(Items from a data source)
=== Begin Enclosure ===

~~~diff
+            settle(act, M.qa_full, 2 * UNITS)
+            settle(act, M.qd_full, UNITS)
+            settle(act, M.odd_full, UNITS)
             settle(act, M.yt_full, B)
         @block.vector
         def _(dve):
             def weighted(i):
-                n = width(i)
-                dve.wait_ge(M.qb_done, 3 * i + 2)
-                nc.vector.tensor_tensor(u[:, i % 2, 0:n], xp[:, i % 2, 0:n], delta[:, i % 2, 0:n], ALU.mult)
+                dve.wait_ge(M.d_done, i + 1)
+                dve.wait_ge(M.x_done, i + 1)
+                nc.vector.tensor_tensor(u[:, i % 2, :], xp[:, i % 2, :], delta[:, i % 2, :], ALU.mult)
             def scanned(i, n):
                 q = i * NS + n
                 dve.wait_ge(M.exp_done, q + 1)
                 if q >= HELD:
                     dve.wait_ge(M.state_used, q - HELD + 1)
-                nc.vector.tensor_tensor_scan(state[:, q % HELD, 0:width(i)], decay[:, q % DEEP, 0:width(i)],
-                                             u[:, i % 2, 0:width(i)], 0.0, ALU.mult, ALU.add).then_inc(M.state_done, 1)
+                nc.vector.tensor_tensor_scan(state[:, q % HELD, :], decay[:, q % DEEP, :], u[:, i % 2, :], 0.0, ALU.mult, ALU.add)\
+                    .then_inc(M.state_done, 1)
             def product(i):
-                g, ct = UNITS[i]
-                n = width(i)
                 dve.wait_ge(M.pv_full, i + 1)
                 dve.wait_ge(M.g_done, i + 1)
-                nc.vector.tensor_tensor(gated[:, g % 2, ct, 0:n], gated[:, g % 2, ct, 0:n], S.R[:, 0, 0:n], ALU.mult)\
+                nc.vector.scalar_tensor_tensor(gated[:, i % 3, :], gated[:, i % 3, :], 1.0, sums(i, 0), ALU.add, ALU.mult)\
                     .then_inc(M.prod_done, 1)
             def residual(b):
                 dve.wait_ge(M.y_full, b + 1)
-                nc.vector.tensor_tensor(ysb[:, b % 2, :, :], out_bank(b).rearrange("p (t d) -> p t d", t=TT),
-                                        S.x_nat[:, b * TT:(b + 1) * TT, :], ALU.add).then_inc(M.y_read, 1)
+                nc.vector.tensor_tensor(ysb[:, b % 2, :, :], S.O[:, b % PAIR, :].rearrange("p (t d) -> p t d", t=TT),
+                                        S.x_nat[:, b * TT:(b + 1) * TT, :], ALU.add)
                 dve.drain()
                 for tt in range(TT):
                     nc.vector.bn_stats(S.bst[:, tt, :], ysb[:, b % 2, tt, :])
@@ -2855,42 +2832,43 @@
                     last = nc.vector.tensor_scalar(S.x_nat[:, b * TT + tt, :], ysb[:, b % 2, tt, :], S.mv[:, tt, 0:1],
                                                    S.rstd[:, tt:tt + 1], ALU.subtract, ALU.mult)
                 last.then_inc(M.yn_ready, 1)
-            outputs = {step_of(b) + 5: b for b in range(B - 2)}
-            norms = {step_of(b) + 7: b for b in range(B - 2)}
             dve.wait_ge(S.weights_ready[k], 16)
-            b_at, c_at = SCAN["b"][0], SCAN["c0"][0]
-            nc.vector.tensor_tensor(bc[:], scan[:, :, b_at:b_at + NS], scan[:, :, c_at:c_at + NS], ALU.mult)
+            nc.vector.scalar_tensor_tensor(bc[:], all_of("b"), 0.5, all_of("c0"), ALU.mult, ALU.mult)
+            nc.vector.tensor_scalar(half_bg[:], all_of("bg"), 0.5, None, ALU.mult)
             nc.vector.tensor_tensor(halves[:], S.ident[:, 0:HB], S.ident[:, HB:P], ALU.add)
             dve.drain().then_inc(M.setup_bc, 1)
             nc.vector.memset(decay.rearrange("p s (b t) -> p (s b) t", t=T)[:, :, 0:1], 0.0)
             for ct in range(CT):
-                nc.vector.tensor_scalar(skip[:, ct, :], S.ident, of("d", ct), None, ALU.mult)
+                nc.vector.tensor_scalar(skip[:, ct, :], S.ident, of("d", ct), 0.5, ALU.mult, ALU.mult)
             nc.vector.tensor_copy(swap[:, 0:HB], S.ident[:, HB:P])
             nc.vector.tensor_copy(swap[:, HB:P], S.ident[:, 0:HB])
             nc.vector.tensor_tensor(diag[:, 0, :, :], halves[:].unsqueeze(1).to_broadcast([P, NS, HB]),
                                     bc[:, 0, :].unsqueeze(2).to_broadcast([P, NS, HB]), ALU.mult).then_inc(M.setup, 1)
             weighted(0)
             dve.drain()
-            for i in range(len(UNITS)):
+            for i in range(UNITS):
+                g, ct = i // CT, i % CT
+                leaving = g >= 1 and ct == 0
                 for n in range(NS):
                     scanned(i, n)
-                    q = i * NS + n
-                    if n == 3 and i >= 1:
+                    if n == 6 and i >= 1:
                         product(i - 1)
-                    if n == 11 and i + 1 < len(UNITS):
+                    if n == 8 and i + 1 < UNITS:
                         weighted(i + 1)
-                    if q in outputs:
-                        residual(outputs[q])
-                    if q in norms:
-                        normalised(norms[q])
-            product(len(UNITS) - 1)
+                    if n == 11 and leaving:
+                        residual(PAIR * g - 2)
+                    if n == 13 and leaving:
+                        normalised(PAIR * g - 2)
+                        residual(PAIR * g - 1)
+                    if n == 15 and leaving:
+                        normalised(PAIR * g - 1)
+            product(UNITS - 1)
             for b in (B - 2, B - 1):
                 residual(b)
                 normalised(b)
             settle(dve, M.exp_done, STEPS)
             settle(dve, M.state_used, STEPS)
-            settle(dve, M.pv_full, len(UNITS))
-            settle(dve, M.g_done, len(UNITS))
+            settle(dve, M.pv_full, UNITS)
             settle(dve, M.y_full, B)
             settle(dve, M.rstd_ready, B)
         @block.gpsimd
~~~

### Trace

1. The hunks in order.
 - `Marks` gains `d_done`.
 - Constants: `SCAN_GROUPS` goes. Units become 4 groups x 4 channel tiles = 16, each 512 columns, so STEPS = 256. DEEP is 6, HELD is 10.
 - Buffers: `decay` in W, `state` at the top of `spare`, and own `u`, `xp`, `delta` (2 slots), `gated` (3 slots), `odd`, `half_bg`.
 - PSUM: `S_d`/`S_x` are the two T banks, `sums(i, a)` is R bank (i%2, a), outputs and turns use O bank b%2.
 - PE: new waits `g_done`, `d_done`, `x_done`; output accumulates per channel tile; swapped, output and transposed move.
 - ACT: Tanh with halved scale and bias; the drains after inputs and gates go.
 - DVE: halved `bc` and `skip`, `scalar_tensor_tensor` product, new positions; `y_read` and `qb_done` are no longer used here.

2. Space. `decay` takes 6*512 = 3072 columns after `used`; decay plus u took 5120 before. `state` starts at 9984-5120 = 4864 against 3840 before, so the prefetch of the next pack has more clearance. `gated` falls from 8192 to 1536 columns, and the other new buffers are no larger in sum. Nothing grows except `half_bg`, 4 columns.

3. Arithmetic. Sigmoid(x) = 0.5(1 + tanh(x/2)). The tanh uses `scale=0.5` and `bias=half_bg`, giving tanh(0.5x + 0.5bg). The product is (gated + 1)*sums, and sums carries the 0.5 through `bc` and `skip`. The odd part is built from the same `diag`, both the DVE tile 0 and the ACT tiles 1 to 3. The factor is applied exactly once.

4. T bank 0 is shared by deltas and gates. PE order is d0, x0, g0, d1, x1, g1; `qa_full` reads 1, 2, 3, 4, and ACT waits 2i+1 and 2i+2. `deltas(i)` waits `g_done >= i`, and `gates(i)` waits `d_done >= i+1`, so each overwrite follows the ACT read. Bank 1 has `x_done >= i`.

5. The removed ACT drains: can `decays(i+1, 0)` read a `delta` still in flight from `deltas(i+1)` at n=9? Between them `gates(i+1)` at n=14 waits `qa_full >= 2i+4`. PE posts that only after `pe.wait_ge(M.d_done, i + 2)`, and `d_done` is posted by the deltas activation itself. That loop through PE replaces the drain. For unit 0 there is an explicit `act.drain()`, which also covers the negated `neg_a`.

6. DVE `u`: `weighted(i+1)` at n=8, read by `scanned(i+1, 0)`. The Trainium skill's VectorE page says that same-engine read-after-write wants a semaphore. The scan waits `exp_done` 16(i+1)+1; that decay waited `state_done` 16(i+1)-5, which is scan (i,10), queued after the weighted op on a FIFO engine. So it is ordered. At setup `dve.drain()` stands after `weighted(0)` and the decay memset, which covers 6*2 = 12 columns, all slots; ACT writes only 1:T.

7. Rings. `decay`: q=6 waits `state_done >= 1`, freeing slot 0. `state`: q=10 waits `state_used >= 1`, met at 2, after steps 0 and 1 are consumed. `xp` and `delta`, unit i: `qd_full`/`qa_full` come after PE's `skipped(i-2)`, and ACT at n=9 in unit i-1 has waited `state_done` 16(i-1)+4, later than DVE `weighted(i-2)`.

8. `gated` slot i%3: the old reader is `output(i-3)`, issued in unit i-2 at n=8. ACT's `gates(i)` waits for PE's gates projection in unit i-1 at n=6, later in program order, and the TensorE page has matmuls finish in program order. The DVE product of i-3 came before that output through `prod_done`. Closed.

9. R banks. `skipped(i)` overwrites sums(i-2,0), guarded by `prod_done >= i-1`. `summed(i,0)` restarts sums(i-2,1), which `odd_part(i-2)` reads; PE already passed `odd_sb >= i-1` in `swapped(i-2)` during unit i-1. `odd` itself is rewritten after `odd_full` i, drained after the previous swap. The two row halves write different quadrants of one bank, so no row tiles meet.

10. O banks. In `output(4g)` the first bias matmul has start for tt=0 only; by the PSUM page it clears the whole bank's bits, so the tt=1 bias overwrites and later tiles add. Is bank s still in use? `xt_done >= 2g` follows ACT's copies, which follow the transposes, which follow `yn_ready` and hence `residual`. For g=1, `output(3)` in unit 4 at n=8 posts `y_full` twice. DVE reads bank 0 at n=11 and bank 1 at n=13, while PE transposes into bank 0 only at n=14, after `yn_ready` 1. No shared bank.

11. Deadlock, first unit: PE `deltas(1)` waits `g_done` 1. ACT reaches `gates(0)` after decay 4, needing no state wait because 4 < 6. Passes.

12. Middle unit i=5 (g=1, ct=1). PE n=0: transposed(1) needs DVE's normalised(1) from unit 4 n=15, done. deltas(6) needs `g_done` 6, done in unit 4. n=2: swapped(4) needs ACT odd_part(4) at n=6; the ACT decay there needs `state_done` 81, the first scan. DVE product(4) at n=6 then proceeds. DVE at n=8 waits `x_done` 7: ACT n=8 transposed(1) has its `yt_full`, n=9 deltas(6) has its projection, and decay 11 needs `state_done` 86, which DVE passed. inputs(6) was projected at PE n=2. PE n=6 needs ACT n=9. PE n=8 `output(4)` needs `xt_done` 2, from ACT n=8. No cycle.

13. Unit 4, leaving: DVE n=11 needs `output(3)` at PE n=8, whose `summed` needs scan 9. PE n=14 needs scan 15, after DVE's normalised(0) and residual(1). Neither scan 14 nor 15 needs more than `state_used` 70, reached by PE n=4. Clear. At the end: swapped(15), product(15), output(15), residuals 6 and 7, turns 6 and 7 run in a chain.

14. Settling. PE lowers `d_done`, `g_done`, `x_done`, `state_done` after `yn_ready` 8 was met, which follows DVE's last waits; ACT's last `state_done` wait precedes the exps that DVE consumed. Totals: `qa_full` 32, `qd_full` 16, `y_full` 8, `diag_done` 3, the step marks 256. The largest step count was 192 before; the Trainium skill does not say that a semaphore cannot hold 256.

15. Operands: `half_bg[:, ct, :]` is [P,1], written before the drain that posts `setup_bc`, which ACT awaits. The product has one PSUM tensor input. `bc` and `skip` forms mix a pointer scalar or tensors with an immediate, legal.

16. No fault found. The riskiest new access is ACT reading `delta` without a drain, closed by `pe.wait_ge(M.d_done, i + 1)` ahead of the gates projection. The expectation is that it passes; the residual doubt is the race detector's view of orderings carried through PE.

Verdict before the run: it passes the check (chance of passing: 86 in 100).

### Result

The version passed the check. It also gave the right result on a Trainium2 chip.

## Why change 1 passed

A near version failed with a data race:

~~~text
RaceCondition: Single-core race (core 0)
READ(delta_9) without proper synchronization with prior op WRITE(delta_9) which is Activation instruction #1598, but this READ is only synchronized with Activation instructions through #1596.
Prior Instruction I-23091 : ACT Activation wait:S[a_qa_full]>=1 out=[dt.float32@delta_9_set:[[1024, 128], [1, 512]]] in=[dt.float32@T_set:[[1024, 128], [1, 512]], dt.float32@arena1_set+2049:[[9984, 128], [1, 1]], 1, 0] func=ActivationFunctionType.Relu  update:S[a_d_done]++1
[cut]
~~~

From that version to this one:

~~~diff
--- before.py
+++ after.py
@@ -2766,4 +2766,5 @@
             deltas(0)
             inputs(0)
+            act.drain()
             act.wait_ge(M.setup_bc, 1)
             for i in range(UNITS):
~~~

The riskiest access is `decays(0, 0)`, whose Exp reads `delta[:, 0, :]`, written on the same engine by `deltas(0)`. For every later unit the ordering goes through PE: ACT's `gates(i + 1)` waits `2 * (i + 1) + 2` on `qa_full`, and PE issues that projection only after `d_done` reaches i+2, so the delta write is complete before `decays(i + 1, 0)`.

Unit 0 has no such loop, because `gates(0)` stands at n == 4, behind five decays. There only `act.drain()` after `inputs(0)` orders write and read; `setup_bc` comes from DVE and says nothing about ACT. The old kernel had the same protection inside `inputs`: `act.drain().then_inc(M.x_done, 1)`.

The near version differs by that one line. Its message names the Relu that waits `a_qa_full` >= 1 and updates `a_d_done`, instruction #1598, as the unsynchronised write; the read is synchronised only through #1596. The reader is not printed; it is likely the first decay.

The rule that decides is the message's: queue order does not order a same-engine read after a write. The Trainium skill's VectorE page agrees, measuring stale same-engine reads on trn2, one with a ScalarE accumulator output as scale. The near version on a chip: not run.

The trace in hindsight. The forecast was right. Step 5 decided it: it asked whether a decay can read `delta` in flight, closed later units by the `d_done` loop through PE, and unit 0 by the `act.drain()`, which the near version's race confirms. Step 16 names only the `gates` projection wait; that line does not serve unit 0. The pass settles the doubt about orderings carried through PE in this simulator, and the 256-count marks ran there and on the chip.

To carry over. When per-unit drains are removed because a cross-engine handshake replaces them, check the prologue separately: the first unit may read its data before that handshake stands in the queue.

=== End Enclosure ===

Reproduce verbatim the lines above, from the line with "O bank b%2." through the line with "- ACT: Tanh".

▶ _Solution to the exercise_:
 - PSUM: `S_d`/`S_x` are the two T banks, `sums(i, a)` is R bank (i%2, a), outputs and turns use O bank b%2.
 - PE: new waits `g_done`, `d_done`, `x_done`; output accumulates per channel tile; swapped, output and transposed move.
 - ACT: Tanh with halved scale and bias; the drains after inputs and gates go.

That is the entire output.